All a hilarious exaggeration, yet the kernel of truth it proclaims can’t be denied. Empathy is only possible in the human world, not inherent in nature, and when it exists at all it is an “itty-bitty seed,” rare and hard, small and yet essential for any dream of the future. The job of the poet and storyteller is to make something out of the “Indecipherable,” to “convince you of your own indecipherable worth.”–”so you can go on and not give up.” Poetry may be like prayer, holy and essential, a saving grace.

Humanity, empathy, justice, love, all the hard things these poems strive to find and define, while illuminating their complexity and challenge. What we know is that “broke things stay broken,” and the enormous task of healing is an arduous process, where the damaged “have to be cleaned one breathing bird at a time” The theme of restoration occurs again and again in the idea of cleaning, of making things clean, even though “Clean” is an invitation to dirt, and “Too much cleaning up and one starts to see dirt everywhere.” To clean something becomes an act of faith and love, an insistence on hope. It is interesting that the principal character in the poems who does this restorative act is the poet’s “Dementia Stricken Mother, “who could make already clean things sparkle, and “shine like gospel in a new revelation.” Maybe we should all aspire to the kind of saintly “industrious joy” that loves the world so well “everything can be restored.”

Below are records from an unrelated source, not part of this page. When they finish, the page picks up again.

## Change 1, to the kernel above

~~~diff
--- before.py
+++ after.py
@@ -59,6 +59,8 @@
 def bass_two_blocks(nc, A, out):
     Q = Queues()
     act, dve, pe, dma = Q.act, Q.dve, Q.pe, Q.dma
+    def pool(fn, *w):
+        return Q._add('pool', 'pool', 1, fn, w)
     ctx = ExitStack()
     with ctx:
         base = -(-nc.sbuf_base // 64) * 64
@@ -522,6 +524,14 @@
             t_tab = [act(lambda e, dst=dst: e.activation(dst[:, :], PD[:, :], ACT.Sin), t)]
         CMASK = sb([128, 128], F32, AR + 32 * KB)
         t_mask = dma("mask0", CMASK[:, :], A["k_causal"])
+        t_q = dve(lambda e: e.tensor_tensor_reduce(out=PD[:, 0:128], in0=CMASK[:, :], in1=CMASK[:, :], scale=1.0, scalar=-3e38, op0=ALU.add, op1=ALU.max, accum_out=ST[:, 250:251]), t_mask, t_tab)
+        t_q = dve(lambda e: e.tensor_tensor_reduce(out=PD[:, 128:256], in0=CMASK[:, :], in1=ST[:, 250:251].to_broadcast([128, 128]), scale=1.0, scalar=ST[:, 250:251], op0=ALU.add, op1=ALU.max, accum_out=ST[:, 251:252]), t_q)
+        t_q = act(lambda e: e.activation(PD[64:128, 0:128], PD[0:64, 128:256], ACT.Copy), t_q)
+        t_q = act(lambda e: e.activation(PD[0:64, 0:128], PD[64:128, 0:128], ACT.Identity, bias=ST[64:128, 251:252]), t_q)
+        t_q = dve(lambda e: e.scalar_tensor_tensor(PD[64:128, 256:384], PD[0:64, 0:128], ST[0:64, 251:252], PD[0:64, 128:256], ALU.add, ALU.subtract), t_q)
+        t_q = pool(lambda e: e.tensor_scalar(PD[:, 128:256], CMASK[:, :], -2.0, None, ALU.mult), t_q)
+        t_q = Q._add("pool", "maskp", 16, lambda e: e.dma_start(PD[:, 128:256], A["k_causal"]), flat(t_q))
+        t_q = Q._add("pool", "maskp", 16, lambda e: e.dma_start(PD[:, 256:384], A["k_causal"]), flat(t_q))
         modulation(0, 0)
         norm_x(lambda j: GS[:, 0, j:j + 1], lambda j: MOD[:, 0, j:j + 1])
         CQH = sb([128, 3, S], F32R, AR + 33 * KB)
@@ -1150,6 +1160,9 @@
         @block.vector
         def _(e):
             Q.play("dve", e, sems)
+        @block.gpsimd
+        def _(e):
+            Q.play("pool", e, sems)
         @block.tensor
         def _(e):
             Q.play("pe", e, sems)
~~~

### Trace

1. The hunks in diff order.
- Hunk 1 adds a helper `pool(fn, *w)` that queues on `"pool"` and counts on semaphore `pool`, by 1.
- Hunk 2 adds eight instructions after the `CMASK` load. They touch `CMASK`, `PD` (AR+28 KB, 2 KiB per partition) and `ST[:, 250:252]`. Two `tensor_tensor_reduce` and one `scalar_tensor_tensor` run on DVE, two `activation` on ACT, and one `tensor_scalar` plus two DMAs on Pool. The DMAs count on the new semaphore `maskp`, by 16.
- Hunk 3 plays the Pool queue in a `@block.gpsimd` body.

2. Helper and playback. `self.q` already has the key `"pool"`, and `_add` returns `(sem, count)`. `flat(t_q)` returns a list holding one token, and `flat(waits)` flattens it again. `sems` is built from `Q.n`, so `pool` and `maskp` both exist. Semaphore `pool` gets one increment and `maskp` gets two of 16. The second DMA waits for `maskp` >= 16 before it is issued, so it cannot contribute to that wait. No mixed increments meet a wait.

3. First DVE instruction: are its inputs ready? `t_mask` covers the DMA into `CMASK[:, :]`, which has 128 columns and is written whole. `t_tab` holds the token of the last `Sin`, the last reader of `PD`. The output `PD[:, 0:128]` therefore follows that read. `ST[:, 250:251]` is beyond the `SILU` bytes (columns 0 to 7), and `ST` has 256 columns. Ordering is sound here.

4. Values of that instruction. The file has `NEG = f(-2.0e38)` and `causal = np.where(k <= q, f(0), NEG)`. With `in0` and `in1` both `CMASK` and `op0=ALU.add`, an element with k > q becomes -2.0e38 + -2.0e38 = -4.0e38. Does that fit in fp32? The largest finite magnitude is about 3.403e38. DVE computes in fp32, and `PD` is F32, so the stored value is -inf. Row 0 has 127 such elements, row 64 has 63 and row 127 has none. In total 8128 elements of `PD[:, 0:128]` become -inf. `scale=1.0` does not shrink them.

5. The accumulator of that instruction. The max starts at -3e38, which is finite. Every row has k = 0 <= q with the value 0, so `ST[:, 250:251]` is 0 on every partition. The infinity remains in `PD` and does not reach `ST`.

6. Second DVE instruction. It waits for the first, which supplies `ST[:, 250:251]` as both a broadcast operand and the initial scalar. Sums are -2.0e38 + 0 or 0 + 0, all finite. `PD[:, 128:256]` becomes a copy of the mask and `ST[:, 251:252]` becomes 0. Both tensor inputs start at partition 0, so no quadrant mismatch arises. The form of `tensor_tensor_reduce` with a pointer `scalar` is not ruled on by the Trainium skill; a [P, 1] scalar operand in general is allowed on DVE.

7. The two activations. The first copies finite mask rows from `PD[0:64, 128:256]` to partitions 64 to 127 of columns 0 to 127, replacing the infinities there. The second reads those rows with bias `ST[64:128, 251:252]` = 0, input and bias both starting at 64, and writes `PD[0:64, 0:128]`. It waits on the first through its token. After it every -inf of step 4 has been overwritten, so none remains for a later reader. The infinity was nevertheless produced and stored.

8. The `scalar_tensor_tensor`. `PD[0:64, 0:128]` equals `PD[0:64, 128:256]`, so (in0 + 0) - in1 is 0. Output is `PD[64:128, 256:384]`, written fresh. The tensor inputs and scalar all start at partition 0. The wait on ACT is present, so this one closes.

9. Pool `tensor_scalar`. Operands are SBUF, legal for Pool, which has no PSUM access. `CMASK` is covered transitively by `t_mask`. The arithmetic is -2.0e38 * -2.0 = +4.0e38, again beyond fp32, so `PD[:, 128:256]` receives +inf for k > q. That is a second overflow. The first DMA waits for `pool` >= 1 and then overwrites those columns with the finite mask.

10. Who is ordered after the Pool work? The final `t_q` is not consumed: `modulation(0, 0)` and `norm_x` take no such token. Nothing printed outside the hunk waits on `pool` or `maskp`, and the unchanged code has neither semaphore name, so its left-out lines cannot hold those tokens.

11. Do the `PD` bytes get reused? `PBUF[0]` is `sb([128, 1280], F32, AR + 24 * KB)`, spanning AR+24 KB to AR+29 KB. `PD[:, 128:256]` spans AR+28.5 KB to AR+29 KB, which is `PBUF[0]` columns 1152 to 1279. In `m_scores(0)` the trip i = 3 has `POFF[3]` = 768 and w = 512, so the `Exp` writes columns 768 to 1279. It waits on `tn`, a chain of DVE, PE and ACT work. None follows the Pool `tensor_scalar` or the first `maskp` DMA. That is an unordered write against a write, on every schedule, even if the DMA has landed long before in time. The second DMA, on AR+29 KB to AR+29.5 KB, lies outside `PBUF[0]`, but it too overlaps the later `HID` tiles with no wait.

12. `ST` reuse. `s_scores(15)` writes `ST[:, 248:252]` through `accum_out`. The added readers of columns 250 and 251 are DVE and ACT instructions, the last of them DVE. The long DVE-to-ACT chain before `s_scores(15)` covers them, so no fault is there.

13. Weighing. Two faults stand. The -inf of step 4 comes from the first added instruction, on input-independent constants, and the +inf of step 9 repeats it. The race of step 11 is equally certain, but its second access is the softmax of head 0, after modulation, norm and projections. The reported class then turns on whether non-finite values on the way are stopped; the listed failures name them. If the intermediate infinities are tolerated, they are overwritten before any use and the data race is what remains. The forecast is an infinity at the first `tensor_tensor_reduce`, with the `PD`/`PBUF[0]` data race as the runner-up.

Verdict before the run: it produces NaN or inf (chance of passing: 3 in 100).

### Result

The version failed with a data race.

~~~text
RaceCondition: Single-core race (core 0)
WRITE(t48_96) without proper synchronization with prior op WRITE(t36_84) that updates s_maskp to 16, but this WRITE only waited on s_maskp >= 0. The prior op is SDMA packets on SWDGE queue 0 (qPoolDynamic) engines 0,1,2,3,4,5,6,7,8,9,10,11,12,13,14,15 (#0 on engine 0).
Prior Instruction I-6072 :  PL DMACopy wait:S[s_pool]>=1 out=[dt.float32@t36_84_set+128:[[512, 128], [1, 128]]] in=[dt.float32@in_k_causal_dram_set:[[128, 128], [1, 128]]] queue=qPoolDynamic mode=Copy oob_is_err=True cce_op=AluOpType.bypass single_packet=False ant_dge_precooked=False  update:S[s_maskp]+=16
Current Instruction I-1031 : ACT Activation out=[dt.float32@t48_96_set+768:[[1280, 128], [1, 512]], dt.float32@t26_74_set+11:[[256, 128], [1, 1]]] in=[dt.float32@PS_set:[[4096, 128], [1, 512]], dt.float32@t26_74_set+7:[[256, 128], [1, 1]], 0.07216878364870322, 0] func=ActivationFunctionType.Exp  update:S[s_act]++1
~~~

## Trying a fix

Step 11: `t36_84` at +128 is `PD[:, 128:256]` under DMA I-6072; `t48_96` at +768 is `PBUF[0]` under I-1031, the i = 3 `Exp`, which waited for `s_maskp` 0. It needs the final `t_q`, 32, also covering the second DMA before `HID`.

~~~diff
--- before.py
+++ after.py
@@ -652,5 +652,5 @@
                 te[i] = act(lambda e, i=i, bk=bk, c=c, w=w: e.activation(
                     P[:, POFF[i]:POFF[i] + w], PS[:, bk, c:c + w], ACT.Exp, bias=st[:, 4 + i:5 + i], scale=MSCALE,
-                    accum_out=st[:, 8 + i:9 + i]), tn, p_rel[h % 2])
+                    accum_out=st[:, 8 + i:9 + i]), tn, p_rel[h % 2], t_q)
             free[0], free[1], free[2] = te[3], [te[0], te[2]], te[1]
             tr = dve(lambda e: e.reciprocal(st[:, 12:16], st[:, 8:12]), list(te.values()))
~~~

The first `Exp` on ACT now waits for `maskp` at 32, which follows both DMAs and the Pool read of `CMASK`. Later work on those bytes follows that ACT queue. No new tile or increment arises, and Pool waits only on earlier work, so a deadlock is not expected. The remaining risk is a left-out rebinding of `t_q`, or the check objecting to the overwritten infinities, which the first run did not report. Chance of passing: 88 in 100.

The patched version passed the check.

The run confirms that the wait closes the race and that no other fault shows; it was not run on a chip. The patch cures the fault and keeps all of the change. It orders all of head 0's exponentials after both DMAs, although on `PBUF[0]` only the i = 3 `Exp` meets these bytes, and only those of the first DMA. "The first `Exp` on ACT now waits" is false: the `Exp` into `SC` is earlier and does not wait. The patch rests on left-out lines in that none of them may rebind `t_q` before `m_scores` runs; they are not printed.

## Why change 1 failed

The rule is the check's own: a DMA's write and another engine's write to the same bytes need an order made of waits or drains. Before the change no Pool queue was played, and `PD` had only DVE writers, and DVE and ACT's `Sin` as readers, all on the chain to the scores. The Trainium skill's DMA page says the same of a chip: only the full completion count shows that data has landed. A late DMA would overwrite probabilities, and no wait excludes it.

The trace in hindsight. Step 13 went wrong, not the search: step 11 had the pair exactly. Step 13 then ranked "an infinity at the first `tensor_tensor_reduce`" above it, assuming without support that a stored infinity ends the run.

In the series of shorter pieces under “Grudge” Nester demonstrates the power of inertia,

The stubborn resistance to change that keeps broken things broken. In stories about his father he explores the result of remaining mired in old and ungenerous assumptions. Stuck, his father cannot change, and the generations remain strangers unable to meet, share or collaborate on a future. The result is “nothing coming of nothing” unhealed, persistent isolation.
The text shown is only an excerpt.